> How to complete this task
Looking at the listing below, give the number of lines in which the string "build" appears, and add nothing else.

> Information supplied
::::::::::

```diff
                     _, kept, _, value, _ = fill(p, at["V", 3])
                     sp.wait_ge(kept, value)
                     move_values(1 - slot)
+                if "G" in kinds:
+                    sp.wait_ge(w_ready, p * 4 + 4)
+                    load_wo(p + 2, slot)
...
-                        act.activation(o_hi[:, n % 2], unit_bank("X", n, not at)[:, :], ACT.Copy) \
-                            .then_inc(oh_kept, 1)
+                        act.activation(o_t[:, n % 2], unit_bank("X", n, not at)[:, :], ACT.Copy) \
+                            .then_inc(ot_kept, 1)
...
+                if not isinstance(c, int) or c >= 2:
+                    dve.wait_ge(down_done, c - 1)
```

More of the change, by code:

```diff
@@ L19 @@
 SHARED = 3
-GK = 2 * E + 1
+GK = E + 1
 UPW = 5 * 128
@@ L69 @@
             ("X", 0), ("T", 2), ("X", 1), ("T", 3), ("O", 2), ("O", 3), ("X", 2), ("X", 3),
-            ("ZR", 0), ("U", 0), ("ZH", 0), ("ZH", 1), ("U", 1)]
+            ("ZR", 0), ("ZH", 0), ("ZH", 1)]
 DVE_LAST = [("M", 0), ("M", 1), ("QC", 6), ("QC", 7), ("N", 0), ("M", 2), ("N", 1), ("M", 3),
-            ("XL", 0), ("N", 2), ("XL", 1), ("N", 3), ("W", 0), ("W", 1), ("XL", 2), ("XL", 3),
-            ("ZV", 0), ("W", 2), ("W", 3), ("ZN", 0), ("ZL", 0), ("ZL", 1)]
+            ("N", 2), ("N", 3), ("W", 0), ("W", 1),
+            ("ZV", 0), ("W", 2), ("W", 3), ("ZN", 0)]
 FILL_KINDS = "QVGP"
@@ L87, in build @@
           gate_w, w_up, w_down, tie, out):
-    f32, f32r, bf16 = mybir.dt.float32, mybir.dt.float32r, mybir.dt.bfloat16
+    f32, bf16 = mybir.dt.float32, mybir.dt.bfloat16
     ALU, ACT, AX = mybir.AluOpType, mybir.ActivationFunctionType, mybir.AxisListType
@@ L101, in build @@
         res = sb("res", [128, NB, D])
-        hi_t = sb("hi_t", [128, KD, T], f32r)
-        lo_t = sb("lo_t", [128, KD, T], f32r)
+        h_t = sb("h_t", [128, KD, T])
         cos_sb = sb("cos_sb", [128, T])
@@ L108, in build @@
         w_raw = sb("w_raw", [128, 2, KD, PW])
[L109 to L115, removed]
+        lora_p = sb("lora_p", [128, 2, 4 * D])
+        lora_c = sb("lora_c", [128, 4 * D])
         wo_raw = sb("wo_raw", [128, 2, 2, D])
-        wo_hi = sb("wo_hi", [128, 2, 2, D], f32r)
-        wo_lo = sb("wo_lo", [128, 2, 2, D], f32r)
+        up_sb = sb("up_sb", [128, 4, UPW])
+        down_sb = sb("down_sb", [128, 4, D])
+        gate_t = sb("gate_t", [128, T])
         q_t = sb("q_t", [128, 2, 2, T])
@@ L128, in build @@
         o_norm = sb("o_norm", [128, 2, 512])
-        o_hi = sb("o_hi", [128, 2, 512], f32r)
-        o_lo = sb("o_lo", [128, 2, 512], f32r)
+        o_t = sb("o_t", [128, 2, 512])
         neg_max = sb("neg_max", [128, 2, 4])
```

::::::::::

> Output of the exercise
4